Hal senada juga disampaikan oleh Pelaksana Harian Deputi Perlindungan Hak Perempuan Kementerian Pemberdayaan Perempuan dan Perlindungan Anak (Kementerian PPPA) Ratna Susianawati, dosen Fakultas Psikologi Universitas Surabaya Patrick Humbertus, serta Wakil Ketua Lembaga Perlindungan Saksi dan Korban (LPSK) Livia Iskandar.

"Banyak yang terjadi tetapi tidak berani melapor. Banyak kasus yang mungkin lebih besar tetapi tertutup," kata Ratna.

Seperti pada kasus fetish kain jarik yang dilakukan tersangka G di Surabaya, Jawa Timur.

Baca juga: Kasus Fetish Kain Jarik, Polisi: Pengakuan Tersangka Ada 25 Korban

Menurut Ratna, kasus ini akhirnya berhasil terungkap setelah salah seorang korban mengungkap hal tersebut melalui media sosial.

Belakangan, sejumlah korban G pun mulai bersuara. Berdasarkan hasil penyelidikan yang dilakukan Polrestabes Surabaya, G telah melakukan perbuatannya sejak 2015.

Setidaknya, berdasarkan penuturan G, ada 25 orang yang sudah menjadi korban perilaku menyimpang pelaku.

Menurut Ratna, tindakan G merupakan bentuk penyimpangan seksual. Kasus-kasus kekerasan seksual yang di luar nalar umum juga harus diantisipasi untuk melindungi masyarakat, tidak hanya perempuan karena faktanya laki-laki pun bisa menjadi sasaran kekerasan seksual.

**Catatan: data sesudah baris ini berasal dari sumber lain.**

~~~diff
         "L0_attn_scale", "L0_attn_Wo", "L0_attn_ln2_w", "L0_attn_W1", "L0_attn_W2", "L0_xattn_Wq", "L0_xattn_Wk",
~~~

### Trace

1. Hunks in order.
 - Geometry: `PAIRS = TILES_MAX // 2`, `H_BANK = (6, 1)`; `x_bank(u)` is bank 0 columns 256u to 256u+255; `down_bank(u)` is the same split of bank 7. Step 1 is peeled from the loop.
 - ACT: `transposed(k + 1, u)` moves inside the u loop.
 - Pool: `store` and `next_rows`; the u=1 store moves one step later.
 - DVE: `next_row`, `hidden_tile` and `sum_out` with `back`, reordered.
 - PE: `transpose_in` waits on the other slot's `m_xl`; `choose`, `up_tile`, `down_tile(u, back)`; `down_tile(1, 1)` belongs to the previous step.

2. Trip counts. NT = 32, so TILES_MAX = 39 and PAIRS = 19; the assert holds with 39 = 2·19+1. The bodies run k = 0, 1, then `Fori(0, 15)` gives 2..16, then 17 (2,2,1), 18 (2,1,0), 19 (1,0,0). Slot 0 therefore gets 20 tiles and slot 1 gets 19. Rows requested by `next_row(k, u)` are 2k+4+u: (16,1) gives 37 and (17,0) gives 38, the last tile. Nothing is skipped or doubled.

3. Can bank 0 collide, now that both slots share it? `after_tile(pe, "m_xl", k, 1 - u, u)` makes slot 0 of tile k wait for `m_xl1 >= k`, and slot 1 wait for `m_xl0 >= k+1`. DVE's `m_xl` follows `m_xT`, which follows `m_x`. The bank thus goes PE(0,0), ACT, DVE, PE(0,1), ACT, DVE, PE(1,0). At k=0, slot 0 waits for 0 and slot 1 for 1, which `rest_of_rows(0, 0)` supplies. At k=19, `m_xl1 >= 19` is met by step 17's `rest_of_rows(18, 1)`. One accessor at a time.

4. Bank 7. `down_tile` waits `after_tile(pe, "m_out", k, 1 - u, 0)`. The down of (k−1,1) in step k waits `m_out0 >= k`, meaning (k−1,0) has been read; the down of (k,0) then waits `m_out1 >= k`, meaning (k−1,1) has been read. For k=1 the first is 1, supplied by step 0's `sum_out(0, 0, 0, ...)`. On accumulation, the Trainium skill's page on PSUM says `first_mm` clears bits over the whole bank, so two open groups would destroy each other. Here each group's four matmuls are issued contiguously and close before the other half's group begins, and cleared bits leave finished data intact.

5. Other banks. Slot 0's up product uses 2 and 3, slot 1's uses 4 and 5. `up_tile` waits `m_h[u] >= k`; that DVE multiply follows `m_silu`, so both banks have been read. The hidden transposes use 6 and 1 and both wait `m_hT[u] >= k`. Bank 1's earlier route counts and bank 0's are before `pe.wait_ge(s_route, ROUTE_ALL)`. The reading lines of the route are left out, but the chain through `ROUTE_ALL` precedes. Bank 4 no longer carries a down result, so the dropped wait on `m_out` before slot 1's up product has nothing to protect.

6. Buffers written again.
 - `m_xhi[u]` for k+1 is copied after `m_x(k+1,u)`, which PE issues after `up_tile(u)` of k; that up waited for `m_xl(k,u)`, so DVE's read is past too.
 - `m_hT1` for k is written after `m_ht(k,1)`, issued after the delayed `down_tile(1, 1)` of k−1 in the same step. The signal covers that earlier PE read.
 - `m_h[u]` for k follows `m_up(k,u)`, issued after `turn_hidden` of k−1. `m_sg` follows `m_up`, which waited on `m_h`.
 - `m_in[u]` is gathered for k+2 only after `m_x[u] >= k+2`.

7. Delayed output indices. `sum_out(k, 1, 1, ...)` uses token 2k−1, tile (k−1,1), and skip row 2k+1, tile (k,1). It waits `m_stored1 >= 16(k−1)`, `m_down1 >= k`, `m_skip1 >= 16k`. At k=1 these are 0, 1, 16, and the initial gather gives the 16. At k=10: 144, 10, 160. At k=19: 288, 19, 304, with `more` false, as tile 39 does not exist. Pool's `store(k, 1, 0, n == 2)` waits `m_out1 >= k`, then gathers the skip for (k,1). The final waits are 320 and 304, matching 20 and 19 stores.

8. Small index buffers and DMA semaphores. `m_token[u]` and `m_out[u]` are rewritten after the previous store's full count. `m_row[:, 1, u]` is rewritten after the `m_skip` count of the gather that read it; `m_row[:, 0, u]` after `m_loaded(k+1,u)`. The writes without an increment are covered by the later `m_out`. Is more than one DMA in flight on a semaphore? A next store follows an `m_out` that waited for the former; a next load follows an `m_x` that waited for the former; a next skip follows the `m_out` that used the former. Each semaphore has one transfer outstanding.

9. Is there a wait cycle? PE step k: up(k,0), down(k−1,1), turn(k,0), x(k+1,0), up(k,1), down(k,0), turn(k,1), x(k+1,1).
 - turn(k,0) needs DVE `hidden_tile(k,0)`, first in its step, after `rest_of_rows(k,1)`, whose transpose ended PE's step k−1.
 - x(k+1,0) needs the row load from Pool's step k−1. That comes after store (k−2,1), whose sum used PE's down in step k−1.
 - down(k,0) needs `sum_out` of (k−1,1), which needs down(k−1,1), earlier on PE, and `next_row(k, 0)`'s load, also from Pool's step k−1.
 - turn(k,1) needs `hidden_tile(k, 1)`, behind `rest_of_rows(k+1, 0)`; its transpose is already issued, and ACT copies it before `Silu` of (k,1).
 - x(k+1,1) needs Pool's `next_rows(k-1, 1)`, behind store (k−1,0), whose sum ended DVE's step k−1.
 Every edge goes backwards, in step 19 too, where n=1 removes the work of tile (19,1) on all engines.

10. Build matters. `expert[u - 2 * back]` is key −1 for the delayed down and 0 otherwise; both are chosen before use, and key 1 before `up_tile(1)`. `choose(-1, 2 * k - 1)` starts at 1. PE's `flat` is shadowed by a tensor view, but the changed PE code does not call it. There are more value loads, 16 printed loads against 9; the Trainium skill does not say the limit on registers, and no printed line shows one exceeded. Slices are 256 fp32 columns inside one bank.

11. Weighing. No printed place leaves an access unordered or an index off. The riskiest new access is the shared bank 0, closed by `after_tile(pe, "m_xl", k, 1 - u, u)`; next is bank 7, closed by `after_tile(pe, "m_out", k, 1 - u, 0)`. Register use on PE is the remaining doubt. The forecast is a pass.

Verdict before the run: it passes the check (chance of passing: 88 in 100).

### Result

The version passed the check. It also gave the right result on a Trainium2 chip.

"Kasus ini semakin mendorong Rancangan Undang-Undang Penghapusan Kekerasan Seksual disahkan untuk menjadi payung hukum dalam penanganan kekerasan seksual dari hulu hingga hilir meliputi pencegahan, penanganan, pemulihan korban, dan penegakan hukum yang bisa menimbulkan efek jera," katanya.

Baca juga: Marak Kasus Kekerasan Seksual Dinilai Jadi Alasan Urgensi Pengesahan RUU PKS

Ilustrasi kekerasan seksual. ANTARA FOTO/SIGID KURNIAWAN Ilustrasi kekerasan seksual.
Sementara itu, menurut Patrick, kasus kekerasan seksual tak hanya berupa kekerasan dalam bentuk fisik, tetapi juga bisa terjadi dalam bentuk verbal.

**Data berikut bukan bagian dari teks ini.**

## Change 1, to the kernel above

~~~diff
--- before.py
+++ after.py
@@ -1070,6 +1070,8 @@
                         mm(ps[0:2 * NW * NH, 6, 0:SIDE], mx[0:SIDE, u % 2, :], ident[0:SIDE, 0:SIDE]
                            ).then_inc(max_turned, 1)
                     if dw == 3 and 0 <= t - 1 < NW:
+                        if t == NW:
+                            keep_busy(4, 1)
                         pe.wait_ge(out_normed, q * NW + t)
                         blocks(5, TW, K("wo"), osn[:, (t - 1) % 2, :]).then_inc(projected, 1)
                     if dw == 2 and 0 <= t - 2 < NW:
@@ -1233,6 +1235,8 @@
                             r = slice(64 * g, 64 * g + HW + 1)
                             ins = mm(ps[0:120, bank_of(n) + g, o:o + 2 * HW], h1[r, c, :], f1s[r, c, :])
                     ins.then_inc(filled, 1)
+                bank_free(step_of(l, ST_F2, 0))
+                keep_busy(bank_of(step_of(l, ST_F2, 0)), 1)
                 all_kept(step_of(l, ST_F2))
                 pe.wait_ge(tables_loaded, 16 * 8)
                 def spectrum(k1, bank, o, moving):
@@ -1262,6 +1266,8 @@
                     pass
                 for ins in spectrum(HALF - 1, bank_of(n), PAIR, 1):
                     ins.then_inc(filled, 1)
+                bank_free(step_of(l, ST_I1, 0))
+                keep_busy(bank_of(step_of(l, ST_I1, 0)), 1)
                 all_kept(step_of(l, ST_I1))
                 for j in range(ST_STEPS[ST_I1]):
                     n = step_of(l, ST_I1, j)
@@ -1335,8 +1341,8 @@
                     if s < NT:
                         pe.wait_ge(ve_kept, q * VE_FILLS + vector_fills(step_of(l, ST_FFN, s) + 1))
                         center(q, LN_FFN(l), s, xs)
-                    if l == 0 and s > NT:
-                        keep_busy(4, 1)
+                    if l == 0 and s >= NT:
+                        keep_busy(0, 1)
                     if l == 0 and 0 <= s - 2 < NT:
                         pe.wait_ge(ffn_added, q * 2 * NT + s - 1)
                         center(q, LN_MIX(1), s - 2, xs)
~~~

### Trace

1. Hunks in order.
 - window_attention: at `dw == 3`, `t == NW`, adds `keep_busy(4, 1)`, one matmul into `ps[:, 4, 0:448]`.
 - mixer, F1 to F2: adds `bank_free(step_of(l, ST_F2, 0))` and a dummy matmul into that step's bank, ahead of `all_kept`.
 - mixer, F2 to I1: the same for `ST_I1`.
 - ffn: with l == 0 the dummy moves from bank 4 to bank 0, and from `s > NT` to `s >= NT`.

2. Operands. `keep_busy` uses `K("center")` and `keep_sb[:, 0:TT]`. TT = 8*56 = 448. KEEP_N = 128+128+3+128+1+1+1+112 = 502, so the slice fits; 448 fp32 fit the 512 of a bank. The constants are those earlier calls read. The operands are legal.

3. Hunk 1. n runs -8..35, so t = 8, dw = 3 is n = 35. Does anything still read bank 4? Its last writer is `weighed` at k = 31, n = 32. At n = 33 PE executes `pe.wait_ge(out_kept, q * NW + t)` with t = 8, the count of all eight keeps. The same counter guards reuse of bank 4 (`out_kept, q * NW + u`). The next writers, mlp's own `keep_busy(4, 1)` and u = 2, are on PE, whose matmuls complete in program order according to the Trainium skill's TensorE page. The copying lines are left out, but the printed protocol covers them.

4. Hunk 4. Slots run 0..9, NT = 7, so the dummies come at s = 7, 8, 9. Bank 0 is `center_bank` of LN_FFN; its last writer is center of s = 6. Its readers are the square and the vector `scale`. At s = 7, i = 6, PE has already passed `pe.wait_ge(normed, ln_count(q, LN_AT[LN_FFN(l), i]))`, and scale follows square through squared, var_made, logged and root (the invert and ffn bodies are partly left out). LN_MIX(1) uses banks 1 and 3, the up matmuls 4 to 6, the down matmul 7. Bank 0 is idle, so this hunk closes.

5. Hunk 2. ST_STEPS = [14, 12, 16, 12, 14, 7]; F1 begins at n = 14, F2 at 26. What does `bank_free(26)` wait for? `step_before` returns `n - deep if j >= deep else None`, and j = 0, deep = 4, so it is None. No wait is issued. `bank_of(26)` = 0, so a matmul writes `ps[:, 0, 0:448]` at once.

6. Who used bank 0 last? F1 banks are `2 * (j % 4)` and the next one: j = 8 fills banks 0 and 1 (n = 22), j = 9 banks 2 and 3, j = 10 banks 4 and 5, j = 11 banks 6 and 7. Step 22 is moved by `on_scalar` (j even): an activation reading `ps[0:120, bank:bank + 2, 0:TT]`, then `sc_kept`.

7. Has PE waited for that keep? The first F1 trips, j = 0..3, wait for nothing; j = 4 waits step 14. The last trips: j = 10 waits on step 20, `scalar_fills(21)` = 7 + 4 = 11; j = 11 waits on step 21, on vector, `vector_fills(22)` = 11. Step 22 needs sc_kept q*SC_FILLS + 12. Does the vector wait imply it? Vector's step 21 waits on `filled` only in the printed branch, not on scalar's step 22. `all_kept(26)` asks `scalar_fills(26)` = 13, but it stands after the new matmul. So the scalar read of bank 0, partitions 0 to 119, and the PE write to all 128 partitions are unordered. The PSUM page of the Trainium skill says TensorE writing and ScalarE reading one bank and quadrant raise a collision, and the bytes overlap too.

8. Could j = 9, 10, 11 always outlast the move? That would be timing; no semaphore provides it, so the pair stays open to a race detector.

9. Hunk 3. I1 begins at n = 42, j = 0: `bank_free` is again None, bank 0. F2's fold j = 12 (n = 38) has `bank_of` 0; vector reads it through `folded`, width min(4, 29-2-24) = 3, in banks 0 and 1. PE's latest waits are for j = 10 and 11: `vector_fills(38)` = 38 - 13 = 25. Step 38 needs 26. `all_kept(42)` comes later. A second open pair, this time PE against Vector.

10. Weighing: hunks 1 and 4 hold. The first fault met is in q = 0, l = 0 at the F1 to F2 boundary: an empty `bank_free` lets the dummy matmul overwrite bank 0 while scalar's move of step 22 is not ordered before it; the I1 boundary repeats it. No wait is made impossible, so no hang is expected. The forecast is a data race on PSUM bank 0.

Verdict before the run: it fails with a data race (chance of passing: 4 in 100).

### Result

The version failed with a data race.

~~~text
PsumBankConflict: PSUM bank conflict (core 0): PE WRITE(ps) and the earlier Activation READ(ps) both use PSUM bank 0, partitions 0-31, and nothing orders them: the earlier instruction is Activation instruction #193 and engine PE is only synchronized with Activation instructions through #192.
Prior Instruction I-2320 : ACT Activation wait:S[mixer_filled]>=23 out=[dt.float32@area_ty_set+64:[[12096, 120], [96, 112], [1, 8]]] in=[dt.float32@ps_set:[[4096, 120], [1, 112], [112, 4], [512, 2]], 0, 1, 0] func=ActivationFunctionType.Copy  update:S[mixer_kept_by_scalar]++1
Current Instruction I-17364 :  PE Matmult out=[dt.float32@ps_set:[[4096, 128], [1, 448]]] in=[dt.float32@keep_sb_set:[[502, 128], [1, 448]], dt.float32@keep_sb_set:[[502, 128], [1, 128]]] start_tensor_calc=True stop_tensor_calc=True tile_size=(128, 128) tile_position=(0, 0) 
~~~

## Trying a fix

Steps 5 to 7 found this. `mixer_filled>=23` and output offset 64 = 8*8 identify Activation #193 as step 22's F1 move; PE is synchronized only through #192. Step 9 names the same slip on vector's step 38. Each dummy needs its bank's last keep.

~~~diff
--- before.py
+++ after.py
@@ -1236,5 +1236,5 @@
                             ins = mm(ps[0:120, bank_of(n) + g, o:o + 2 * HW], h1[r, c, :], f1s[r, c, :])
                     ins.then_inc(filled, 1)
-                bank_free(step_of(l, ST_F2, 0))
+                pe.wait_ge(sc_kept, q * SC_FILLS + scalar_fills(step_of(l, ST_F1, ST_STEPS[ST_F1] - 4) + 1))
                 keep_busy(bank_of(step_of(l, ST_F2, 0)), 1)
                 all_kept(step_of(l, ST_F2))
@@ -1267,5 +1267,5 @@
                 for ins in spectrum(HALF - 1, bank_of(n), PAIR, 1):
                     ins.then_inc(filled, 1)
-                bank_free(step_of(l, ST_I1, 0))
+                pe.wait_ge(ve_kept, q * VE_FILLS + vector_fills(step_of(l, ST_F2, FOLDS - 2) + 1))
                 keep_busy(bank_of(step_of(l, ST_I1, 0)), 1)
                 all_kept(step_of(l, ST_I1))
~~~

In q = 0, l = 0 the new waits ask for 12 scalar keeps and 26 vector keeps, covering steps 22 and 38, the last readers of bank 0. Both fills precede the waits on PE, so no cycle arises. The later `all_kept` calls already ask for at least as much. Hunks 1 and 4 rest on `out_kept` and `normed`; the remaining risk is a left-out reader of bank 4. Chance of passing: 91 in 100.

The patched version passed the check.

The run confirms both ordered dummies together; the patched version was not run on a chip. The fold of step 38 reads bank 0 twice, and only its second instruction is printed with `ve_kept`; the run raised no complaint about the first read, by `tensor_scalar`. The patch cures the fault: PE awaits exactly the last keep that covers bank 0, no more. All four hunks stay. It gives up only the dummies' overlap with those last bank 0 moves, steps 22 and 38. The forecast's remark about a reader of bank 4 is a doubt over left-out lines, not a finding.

Di tengah situasi pandemi Covid-19 seperti yang terjadi pada saat ini, pemerintah telah menerapkan aturan pembelajaran jarak jauh bagi seluruh satuan pendidikan.

Meski interaksi fisik antar siswa akhirnya terbatas, bukan berarti kekerasan seksual tidak bisa terjadi. Seperti salah satu kasus yang terjadi pada sesama siswa di Surabaya.

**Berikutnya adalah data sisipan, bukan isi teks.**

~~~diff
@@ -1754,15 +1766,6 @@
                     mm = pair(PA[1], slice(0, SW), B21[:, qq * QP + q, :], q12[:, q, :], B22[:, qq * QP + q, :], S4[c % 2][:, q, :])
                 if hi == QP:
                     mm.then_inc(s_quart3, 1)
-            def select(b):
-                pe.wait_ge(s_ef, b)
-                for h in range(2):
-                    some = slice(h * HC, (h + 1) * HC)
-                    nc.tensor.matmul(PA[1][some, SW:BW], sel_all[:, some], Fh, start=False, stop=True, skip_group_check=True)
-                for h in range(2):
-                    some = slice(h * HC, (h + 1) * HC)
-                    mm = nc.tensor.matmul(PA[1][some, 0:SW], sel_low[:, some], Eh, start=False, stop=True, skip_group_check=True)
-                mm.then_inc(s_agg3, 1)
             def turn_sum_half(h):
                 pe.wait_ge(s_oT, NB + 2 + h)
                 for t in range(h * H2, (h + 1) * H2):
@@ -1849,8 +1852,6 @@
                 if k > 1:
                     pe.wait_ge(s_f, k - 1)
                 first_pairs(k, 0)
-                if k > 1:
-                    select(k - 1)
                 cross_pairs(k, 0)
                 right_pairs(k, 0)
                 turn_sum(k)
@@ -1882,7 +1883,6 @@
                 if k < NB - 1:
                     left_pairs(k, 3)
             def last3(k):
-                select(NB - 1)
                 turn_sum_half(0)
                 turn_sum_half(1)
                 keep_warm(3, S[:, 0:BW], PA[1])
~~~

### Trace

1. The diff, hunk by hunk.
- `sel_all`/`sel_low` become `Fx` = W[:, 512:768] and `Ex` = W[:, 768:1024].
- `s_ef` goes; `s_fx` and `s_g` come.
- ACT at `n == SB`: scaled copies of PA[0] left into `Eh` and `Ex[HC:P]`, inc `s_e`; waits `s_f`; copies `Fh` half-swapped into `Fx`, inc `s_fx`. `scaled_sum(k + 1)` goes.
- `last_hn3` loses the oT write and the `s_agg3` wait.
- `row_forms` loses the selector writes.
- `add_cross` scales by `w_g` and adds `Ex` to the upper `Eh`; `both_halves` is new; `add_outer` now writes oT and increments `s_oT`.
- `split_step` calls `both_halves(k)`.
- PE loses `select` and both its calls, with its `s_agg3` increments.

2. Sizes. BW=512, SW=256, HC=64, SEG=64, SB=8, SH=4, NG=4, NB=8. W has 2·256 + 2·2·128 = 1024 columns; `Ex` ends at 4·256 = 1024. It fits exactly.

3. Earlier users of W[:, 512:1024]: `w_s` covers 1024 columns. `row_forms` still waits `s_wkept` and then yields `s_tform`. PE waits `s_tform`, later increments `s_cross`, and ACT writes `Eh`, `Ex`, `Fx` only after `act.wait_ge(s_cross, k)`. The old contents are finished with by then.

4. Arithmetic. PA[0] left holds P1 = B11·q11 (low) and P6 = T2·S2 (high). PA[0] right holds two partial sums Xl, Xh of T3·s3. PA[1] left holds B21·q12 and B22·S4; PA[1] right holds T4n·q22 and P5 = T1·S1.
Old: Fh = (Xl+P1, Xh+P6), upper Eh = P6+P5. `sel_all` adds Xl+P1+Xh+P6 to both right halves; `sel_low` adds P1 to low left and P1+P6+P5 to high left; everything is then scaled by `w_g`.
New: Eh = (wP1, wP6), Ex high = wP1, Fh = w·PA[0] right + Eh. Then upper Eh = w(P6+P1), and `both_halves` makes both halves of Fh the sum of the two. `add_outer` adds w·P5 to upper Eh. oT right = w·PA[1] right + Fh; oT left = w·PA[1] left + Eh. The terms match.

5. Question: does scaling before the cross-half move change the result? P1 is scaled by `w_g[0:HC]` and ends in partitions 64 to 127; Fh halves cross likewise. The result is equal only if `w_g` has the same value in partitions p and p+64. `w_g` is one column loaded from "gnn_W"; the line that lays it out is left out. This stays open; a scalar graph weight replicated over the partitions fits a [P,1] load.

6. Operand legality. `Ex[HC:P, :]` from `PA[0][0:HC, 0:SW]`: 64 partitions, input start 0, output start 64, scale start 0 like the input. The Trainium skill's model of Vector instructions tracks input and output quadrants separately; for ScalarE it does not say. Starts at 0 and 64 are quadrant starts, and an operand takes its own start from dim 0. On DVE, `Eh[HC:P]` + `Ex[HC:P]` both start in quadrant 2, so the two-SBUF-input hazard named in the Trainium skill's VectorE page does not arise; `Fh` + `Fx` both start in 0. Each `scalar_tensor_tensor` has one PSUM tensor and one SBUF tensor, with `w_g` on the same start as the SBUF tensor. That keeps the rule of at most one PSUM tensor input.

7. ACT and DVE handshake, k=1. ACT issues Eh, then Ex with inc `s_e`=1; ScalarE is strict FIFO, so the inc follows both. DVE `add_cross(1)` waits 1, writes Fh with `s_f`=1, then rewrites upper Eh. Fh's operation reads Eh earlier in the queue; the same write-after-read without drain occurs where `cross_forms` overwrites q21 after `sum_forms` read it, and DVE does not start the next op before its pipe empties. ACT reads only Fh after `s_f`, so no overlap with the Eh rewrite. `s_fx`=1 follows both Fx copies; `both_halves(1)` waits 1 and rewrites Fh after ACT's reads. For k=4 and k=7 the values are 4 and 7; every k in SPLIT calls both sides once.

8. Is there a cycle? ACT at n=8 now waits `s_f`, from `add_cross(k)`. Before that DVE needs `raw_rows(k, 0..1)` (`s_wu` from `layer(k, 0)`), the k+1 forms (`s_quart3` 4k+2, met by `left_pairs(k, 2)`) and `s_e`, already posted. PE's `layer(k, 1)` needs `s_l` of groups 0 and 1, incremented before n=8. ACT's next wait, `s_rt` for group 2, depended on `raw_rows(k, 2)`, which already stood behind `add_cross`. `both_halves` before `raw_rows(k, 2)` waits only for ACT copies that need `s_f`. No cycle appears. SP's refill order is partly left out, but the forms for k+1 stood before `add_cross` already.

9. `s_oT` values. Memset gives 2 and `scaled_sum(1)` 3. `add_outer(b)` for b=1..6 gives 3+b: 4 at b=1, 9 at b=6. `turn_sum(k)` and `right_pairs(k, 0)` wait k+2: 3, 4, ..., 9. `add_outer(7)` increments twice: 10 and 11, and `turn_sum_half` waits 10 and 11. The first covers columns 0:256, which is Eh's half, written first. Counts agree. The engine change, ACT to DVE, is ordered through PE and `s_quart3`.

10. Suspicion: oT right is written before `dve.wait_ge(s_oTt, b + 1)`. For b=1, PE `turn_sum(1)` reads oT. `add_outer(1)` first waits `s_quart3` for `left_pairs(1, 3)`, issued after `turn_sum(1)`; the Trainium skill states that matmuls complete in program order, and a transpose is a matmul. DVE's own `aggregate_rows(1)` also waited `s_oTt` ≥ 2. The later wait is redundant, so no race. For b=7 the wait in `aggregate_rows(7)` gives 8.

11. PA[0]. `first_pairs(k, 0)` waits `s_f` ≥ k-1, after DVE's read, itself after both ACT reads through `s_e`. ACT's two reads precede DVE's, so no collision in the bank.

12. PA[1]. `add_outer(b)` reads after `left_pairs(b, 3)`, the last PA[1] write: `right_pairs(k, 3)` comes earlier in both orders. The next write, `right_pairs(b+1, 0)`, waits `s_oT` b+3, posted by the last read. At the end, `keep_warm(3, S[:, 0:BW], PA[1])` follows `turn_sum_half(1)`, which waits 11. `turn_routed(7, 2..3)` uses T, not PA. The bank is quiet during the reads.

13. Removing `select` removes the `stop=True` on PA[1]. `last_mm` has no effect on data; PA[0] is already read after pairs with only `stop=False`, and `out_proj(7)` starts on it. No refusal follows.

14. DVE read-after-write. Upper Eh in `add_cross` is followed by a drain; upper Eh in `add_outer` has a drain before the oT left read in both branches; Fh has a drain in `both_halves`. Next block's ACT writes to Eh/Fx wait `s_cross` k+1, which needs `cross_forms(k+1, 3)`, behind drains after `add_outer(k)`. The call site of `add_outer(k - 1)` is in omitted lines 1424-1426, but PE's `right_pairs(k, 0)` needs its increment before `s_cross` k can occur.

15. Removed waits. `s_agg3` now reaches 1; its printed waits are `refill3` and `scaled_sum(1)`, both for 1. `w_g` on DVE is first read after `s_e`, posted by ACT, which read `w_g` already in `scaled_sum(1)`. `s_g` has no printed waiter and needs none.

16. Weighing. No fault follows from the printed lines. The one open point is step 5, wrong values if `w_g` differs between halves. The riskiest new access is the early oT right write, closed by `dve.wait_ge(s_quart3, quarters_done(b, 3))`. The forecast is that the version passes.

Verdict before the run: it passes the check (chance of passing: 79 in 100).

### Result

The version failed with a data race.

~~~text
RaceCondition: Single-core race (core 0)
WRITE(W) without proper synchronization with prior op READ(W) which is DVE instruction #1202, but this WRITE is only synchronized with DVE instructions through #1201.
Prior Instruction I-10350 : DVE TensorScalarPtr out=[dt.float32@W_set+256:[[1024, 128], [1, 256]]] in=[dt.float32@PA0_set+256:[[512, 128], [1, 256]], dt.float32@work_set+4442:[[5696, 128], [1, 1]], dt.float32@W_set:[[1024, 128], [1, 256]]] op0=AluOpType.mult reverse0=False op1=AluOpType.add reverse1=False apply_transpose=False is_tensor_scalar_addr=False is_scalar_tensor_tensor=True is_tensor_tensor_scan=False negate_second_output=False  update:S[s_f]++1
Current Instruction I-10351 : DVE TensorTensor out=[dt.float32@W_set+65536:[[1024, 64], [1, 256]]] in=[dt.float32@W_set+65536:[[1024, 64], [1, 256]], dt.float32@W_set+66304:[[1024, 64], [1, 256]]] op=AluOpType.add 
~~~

Baca juga: Menteri PPPA: Upaya Pengesahan RUU PKS Bukti Pemerintah Lindungi Rakyat

Korban diminta pacarnya mengirimkan foto, video tanpa busana, dan telepon seks. Karena kejadiannya terjadi di rumah, pihak sekolah susah menindaklanjuti dan membantu memperjuangkan hak korban.

"Kasus kekerasaan seksual di lingkup relasi satuan pendidikan merupakan fenomena gunung es. Ada tidaknya pandemi, kasus terus terjadi," kata Patrick seperti dilansir dari Kompas.id.

Menurut dia, hukum positif yang ada saat ini masih abstrak dan belum memberikan solusi konkret kepada korban kasus kekerasan seksual.

Misalnya, Undang-Undang Nomor 23 Tahun 2002 tentang Perlindungan Anak, Kitab Undang-undang Hukum Pidana, dan Peraturan Menteri Pendidikan dan Kebudayaan Nomor 82 Tahun 2015 tentang Pencegahan dan penanggulangan Tindak Kekerasan di Lingkungan Satuan Pendidikan.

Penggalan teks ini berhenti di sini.